* **ASSIGNMENT**: Write out again only the lines that run from the start of the entries to the line containing "dve.wait_ge(modl_ready, b + 1)", both included.

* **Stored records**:
==*==
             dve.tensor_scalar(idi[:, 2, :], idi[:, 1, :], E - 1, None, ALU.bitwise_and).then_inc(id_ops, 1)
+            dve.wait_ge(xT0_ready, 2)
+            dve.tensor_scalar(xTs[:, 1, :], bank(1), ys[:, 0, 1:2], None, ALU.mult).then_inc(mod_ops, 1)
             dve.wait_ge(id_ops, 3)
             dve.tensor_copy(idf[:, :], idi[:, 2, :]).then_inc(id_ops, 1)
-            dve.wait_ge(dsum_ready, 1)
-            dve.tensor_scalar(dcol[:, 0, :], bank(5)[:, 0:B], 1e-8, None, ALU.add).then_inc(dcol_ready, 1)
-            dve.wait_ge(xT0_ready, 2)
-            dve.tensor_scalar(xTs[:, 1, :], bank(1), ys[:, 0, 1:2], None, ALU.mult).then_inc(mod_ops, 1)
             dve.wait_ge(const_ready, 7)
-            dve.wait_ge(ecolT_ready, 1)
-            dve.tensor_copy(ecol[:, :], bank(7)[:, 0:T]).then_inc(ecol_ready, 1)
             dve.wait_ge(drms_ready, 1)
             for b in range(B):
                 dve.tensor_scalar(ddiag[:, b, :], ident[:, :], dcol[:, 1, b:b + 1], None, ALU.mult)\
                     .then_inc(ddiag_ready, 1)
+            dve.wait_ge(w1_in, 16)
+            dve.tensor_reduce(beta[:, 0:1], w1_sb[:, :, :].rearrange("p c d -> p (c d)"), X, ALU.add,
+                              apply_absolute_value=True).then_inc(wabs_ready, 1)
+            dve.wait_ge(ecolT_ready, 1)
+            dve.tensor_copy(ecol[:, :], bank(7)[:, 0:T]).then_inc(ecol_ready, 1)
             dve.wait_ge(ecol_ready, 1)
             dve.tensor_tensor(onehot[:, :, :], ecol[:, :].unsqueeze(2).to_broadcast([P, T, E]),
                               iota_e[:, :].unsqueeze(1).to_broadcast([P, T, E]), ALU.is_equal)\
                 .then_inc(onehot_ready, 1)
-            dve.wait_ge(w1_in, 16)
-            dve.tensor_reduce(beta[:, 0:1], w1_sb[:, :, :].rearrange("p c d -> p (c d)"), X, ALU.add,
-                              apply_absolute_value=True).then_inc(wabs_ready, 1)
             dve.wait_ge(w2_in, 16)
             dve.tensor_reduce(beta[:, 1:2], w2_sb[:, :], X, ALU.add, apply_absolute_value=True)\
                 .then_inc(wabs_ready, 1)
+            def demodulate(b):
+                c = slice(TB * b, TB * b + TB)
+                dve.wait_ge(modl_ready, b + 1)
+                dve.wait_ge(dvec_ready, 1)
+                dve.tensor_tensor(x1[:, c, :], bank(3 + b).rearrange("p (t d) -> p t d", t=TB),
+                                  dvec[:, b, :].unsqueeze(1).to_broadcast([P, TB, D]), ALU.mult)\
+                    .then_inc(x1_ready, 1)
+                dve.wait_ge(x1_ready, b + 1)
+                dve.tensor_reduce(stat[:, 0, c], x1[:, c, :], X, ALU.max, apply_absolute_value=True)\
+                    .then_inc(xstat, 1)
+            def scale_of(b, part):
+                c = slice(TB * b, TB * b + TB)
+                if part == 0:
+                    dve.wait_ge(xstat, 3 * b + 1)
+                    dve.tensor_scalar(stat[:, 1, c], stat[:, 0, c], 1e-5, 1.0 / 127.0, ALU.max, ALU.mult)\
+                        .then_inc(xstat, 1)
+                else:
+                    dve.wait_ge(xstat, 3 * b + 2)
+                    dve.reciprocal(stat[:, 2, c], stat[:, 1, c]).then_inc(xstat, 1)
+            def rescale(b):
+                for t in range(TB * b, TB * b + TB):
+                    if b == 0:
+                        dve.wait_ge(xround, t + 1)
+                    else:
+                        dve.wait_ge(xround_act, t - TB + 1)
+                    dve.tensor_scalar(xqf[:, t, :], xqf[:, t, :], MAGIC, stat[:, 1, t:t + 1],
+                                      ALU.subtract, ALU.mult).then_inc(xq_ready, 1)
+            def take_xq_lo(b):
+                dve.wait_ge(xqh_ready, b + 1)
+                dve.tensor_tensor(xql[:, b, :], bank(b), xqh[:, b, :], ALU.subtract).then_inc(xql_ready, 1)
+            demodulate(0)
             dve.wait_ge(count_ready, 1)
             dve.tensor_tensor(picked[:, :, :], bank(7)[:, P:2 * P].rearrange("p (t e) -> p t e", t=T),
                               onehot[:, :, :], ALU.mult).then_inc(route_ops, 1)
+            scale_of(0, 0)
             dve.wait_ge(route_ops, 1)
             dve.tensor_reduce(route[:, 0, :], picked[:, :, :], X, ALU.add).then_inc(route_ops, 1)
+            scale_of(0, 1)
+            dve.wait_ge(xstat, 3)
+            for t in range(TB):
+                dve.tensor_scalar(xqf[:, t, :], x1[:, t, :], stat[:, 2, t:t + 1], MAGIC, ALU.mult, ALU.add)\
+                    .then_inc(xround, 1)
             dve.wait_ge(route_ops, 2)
==*==
* **ANSWER SECTION**:
             dve.tensor_scalar(idi[:, 2, :], idi[:, 1, :], E - 1, None, ALU.bitwise_and).then_inc(id_ops, 1)
+            dve.wait_ge(xT0_ready, 2)
+            dve.tensor_scalar(xTs[:, 1, :], bank(1), ys[:, 0, 1:2], None, ALU.mult).then_inc(mod_ops, 1)
             dve.wait_ge(id_ops, 3)
             dve.tensor_copy(idf[:, :], idi[:, 2, :]).then_inc(id_ops, 1)
-            dve.wait_ge(dsum_ready, 1)
-            dve.tensor_scalar(dcol[:, 0, :], bank(5)[:, 0:B], 1e-8, None, ALU.add).then_inc(dcol_ready, 1)
-            dve.wait_ge(xT0_ready, 2)
-            dve.tensor_scalar(xTs[:, 1, :], bank(1), ys[:, 0, 1:2], None, ALU.mult).then_inc(mod_ops, 1)
             dve.wait_ge(const_ready, 7)
-            dve.wait_ge(ecolT_ready, 1)
-            dve.tensor_copy(ecol[:, :], bank(7)[:, 0:T]).then_inc(ecol_ready, 1)
             dve.wait_ge(drms_ready, 1)
             for b in range(B):
                 dve.tensor_scalar(ddiag[:, b, :], ident[:, :], dcol[:, 1, b:b + 1], None, ALU.mult)\
                     .then_inc(ddiag_ready, 1)
+            dve.wait_ge(w1_in, 16)
+            dve.tensor_reduce(beta[:, 0:1], w1_sb[:, :, :].rearrange("p c d -> p (c d)"), X, ALU.add,
+                              apply_absolute_value=True).then_inc(wabs_ready, 1)
+            dve.wait_ge(ecolT_ready, 1)
+            dve.tensor_copy(ecol[:, :], bank(7)[:, 0:T]).then_inc(ecol_ready, 1)
             dve.wait_ge(ecol_ready, 1)
             dve.tensor_tensor(onehot[:, :, :], ecol[:, :].unsqueeze(2).to_broadcast([P, T, E]),
                               iota_e[:, :].unsqueeze(1).to_broadcast([P, T, E]), ALU.is_equal)\
                 .then_inc(onehot_ready, 1)
-            dve.wait_ge(w1_in, 16)
-            dve.tensor_reduce(beta[:, 0:1], w1_sb[:, :, :].rearrange("p c d -> p (c d)"), X, ALU.add,
-                              apply_absolute_value=True).then_inc(wabs_ready, 1)
             dve.wait_ge(w2_in, 16)
             dve.tensor_reduce(beta[:, 1:2], w2_sb[:, :], X, ALU.add, apply_absolute_value=True)\
                 .then_inc(wabs_ready, 1)
+            def demodulate(b):
+                c = slice(TB * b, TB * b + TB)
+                dve.wait_ge(modl_ready, b + 1)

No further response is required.